Behind the colourful language and barbed epistolary exchanges was something more significant, political analysts said. For the first time since the return to democracy in 1999, Nigeria had a genuine three-person race in which, according to opinion polls, Obi was mounting a credible challenge to candidates from established political parties, they said.

“Buhari has been so ruinous that the population is more galvanised,” said Ayisha Osori, a director at the Open Society Foundations. “Insecurity, unemployment, inflation — it’s a cocktail that makes people sit up and say ‘we can’t take this any more’.”

That had raised the stakes in Africa’s noisiest democracy, a country set to surpass the US as the world’s third-most populous nation before 2050, said Dele Olojede, a prominent Nigerian writer and critic.

Behind the “extravagant language”, Olojede detected something more positive — an end to the coup culture that dominated Nigeria’s political life for the 40 years after independence.

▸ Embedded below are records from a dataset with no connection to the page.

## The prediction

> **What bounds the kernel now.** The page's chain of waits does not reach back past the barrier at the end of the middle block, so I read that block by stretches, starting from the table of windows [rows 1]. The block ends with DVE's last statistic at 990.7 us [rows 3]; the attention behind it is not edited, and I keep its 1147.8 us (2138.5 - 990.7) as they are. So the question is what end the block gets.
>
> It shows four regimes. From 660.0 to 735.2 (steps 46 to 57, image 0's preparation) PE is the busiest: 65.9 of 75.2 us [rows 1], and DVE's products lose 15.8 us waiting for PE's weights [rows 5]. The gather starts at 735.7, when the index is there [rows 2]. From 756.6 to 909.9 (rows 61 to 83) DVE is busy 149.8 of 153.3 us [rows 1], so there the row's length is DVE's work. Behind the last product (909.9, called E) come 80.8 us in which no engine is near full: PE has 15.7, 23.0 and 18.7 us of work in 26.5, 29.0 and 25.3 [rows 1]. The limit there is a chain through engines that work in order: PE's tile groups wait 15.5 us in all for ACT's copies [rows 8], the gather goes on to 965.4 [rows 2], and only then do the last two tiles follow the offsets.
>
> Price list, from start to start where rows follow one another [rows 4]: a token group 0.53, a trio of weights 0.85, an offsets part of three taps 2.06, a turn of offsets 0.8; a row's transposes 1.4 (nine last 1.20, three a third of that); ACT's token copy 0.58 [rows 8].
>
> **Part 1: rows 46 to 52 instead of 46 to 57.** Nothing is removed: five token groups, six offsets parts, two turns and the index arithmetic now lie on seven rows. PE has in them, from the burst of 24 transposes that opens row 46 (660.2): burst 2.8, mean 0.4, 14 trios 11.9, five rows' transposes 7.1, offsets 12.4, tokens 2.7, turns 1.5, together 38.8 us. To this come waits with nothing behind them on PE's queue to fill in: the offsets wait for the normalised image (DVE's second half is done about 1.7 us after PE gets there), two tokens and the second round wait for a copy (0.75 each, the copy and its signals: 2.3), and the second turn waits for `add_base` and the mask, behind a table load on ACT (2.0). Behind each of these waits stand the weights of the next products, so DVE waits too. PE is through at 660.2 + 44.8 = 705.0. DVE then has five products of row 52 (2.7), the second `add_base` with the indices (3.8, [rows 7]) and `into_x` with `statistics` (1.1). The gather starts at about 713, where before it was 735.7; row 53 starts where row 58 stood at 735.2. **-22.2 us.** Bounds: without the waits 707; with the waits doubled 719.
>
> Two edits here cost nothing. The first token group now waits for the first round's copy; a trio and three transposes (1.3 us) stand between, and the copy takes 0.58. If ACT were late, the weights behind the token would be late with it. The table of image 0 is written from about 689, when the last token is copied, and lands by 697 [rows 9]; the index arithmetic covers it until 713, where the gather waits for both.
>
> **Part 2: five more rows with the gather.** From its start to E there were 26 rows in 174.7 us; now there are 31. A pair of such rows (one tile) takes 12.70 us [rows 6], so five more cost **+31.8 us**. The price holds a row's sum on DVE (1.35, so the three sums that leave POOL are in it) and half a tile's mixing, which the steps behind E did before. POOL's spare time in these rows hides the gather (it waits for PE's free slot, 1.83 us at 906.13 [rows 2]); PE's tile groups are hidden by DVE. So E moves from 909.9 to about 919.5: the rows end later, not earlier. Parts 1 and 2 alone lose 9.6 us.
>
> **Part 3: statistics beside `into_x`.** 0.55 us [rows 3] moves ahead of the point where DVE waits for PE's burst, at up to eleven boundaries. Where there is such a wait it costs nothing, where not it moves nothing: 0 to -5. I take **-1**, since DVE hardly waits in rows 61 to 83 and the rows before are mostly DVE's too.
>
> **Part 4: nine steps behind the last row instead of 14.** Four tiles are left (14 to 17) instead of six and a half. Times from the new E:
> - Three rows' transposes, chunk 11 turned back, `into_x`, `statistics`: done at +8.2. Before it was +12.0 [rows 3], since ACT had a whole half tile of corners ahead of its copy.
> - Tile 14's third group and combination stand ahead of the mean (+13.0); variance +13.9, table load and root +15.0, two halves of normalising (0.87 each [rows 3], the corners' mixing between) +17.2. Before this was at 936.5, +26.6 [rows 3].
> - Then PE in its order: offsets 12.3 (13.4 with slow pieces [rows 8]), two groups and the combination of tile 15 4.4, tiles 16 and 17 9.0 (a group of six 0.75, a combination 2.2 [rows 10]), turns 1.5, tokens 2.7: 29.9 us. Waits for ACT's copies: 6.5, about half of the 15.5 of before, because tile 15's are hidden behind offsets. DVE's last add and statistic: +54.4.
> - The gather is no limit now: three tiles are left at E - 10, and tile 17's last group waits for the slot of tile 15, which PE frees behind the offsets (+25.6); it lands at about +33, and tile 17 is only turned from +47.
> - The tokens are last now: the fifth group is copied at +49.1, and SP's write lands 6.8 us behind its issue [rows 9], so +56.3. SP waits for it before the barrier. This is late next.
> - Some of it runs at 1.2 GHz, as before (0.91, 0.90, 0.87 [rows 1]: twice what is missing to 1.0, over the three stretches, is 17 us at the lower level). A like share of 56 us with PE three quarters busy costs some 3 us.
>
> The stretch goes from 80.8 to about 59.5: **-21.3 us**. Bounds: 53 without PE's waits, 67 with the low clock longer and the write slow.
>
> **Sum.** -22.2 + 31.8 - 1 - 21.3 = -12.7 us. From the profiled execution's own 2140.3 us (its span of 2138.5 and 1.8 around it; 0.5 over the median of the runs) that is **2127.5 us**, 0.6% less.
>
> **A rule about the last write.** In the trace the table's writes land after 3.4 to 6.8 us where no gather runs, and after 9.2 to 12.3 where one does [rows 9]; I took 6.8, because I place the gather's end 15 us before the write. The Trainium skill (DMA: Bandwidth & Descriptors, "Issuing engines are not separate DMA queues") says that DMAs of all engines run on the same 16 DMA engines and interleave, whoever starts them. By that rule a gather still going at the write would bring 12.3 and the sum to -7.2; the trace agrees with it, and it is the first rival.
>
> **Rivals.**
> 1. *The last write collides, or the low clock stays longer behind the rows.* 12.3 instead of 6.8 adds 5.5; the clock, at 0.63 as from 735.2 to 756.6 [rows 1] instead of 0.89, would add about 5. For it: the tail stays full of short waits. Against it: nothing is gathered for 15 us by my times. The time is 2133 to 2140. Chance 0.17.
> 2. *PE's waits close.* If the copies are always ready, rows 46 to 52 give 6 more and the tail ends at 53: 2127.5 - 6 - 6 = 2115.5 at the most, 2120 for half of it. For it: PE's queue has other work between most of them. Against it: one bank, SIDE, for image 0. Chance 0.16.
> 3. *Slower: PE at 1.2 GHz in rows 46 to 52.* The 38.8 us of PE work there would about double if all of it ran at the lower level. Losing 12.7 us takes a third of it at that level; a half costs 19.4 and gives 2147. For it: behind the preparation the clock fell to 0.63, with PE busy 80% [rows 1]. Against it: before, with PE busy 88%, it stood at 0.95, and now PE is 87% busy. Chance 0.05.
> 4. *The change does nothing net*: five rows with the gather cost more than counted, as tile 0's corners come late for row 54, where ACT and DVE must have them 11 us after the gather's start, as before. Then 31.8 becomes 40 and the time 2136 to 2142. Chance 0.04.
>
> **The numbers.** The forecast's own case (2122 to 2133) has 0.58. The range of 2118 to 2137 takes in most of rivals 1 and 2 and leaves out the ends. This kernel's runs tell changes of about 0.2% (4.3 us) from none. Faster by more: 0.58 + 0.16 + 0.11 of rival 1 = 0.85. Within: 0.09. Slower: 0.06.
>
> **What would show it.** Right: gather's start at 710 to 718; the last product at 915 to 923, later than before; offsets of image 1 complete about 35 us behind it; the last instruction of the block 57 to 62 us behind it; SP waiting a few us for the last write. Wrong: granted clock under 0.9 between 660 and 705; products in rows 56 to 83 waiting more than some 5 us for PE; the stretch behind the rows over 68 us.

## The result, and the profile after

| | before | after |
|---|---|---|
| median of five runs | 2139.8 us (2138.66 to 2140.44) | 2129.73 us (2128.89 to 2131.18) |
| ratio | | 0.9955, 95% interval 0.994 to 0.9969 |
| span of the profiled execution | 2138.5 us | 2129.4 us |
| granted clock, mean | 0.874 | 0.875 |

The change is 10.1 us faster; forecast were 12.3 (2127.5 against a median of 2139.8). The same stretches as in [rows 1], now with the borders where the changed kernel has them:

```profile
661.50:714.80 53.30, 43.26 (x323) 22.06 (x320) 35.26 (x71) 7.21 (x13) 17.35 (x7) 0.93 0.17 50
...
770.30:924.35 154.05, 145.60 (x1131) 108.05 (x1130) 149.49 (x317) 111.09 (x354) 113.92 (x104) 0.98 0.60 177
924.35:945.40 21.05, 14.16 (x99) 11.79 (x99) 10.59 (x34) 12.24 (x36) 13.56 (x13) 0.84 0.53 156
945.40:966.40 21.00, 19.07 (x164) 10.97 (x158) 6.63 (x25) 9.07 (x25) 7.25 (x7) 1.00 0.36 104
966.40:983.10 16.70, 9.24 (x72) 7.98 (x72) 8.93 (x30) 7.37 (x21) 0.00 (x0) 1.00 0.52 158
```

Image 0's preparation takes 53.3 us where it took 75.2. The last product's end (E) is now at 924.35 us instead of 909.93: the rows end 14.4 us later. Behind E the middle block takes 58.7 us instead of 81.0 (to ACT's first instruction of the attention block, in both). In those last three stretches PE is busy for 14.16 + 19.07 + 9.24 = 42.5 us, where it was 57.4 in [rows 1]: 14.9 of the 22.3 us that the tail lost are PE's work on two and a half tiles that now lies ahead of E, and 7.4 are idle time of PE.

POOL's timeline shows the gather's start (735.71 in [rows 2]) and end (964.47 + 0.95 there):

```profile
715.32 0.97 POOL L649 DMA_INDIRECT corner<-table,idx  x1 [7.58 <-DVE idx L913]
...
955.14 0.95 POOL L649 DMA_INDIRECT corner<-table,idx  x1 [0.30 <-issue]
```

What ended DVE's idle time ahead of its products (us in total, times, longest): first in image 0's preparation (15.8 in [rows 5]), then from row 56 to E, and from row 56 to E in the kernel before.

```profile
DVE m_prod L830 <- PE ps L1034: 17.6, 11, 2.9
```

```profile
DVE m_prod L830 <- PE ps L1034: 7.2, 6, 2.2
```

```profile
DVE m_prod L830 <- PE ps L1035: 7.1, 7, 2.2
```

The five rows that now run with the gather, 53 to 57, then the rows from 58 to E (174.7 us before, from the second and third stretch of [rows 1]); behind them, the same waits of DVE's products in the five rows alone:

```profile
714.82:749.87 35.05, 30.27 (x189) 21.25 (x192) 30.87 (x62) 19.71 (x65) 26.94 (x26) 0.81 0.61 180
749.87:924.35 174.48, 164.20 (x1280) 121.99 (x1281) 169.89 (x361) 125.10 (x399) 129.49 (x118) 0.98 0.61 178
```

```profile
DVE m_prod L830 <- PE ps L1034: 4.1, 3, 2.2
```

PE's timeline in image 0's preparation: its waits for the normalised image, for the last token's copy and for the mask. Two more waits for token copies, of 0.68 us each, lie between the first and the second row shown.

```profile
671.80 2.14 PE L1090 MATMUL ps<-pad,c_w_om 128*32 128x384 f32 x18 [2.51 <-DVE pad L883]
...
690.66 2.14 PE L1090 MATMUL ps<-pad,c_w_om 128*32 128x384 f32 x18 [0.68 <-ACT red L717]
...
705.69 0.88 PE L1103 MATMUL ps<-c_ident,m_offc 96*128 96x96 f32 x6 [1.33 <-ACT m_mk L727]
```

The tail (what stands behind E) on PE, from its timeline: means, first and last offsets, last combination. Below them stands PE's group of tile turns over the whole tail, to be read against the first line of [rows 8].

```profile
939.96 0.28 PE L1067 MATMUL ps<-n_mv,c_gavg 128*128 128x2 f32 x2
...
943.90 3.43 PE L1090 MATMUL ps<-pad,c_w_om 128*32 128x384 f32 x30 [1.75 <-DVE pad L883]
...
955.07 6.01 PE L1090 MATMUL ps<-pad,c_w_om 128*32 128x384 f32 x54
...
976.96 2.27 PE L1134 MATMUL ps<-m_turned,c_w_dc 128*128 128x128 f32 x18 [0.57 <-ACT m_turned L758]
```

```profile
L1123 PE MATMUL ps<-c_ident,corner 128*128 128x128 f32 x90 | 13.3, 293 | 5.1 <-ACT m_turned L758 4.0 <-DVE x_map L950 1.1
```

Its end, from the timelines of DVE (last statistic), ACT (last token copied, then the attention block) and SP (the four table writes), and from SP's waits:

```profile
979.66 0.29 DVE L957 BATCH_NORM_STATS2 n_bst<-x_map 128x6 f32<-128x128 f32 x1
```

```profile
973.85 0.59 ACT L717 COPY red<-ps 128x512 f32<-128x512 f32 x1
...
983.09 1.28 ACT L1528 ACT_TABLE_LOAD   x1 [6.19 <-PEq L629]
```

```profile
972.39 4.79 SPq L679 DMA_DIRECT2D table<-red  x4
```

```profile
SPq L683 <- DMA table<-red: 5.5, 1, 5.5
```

“This sort of public bickering amongst the political elites, which does not come with any violence or blood shedding, is the maturing of a democratic process in form if not in function,” he said.

This year’s election was likely to be the best managed and, thanks to electronic voting, the cleanest in the country’s history, Olojede said. “The only thing we haven’t been able to do with our democracy is to have an effective, forward-looking government. But even that may change one day.”

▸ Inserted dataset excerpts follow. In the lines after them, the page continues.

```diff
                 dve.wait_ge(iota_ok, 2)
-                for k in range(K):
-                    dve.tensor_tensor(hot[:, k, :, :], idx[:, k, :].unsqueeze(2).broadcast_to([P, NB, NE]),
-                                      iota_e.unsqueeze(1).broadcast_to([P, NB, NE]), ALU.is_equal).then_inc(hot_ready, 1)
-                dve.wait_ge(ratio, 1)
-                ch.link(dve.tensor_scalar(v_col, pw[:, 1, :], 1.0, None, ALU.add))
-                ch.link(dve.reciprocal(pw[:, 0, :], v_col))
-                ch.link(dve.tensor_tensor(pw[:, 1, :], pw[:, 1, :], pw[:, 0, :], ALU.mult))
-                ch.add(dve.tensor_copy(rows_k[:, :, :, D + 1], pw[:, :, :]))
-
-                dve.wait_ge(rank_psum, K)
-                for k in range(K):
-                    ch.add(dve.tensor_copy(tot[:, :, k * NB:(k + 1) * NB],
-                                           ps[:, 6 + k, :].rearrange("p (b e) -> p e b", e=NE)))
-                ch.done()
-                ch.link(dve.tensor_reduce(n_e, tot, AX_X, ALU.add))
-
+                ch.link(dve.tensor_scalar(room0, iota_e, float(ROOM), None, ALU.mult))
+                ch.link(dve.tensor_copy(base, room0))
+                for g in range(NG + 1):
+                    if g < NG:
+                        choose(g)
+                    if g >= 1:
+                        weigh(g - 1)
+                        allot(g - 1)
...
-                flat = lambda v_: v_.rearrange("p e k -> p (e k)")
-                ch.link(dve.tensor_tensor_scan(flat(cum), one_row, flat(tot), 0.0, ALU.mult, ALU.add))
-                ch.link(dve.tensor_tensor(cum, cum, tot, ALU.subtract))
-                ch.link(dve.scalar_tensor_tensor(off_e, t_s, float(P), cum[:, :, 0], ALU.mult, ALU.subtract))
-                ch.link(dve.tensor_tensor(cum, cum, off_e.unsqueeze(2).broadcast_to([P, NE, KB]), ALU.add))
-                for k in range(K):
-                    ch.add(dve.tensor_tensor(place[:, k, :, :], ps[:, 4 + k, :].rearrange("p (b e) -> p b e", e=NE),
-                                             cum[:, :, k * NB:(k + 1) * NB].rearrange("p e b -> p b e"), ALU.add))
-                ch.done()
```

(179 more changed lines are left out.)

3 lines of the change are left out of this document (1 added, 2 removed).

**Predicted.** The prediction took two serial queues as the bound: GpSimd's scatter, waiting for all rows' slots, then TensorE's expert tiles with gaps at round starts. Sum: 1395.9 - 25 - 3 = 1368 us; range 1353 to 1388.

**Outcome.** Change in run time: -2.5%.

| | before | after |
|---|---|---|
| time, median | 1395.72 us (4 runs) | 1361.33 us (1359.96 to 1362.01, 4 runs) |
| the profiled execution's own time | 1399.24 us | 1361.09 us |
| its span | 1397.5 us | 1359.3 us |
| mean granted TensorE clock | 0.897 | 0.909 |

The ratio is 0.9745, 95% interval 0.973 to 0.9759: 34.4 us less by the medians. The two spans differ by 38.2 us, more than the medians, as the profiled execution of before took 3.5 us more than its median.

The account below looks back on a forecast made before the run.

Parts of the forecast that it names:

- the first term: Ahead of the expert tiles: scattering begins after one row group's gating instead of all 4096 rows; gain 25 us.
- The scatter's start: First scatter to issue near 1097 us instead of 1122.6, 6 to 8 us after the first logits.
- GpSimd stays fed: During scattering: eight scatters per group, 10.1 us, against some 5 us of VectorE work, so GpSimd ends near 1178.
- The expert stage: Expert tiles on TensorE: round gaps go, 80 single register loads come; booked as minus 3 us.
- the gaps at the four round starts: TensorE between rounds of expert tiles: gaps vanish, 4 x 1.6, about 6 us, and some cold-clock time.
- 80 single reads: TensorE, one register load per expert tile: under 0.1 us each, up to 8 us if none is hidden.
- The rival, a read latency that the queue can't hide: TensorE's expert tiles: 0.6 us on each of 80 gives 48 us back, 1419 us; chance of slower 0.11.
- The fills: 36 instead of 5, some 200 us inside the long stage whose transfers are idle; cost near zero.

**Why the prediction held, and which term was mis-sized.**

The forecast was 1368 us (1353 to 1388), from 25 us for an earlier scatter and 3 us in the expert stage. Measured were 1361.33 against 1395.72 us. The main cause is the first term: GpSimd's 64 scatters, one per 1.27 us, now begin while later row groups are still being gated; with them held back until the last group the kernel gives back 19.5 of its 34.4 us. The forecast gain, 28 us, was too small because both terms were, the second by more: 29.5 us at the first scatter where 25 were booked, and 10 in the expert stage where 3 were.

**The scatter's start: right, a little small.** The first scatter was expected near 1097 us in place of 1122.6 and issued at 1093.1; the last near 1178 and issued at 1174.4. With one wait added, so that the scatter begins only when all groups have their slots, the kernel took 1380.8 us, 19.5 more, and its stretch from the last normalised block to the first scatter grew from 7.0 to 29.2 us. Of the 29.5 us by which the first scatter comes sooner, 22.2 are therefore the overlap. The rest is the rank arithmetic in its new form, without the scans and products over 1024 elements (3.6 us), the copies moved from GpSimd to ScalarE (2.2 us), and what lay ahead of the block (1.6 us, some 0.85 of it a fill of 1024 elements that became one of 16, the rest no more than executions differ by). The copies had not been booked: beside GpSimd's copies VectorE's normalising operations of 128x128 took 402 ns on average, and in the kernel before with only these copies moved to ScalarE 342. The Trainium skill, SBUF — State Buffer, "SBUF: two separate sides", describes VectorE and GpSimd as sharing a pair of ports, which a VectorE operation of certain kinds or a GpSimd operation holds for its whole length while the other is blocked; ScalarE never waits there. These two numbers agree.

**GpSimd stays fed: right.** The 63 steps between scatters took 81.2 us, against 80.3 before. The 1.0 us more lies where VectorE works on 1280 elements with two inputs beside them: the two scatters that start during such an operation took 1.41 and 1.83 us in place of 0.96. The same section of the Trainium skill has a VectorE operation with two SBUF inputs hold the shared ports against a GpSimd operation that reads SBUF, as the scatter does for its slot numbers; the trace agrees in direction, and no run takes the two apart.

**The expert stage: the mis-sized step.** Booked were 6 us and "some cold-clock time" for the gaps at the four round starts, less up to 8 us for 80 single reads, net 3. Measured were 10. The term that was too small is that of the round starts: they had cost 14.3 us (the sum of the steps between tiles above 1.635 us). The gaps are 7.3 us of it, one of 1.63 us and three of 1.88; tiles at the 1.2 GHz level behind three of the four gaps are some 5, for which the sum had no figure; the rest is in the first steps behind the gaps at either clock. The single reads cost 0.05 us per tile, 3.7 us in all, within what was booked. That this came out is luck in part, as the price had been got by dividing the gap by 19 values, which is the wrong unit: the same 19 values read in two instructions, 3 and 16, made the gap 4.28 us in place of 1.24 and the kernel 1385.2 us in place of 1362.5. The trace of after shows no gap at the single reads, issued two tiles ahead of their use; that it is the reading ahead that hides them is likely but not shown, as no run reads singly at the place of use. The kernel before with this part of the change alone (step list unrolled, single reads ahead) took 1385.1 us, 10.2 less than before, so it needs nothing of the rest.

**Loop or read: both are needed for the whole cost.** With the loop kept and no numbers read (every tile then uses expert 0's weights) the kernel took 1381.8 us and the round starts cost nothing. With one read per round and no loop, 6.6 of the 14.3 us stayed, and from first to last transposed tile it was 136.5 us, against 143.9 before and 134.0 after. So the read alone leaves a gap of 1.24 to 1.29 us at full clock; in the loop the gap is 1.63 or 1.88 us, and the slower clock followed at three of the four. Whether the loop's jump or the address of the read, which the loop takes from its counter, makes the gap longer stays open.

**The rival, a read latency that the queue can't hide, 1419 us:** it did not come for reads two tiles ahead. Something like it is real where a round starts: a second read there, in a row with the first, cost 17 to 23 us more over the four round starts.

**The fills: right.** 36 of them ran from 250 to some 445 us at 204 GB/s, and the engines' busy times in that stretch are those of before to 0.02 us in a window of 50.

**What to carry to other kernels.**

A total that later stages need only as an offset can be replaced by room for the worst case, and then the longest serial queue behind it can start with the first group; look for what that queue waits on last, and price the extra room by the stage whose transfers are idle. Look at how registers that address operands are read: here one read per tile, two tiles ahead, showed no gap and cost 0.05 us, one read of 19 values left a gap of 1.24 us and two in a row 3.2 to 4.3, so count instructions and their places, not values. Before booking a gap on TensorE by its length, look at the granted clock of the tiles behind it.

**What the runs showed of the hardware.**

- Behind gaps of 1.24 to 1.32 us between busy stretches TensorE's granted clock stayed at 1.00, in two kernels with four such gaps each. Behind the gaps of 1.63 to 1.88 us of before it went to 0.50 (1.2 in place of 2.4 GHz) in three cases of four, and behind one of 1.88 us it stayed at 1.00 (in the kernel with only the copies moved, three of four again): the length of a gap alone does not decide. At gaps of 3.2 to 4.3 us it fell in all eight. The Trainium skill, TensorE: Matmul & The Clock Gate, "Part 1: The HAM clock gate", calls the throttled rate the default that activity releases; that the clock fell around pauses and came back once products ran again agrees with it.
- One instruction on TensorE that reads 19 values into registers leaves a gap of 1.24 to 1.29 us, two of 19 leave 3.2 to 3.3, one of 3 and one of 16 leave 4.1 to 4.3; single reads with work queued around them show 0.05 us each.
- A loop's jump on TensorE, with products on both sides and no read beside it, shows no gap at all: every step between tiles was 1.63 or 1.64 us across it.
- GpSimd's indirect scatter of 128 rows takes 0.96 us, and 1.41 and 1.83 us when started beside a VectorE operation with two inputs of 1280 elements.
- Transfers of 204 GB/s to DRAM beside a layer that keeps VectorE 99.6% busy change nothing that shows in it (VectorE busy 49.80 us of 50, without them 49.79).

In the interview, Obasanjo said this election was different. “What we’re having today, we’ve never had before,” he said. If young voters, many of whom took to the streets in the 2020 EndSARS movement triggered by police violence, could exert their influence, he said, “that will bring about a new phenomenon in the political architecture of Nigeria”.

Most political analysts said that Obi, 61, a former governor with a cultivated reputation for eschewing private jets and carrying his own briefcase, could not win in the absence of the deep pockets and political machinery of the frontrunners. As an Igbo, Nigeria’s third-largest ethnic group, they said, he would also struggle to pick up votes among the more numerous Yoruba and Hausa-Fulani.

“That is part of what I believe this election must kill,” said Obasanjo. Nigerians were mature enough to vote for the best candidate, not merely the one that supposedly represented their ethnic interests, he said.

The role of money in Nigerian politics, at least once party primaries were decided, was also exaggerated, according to Obasanjo. “The election will be decided by people. And people are no fools.”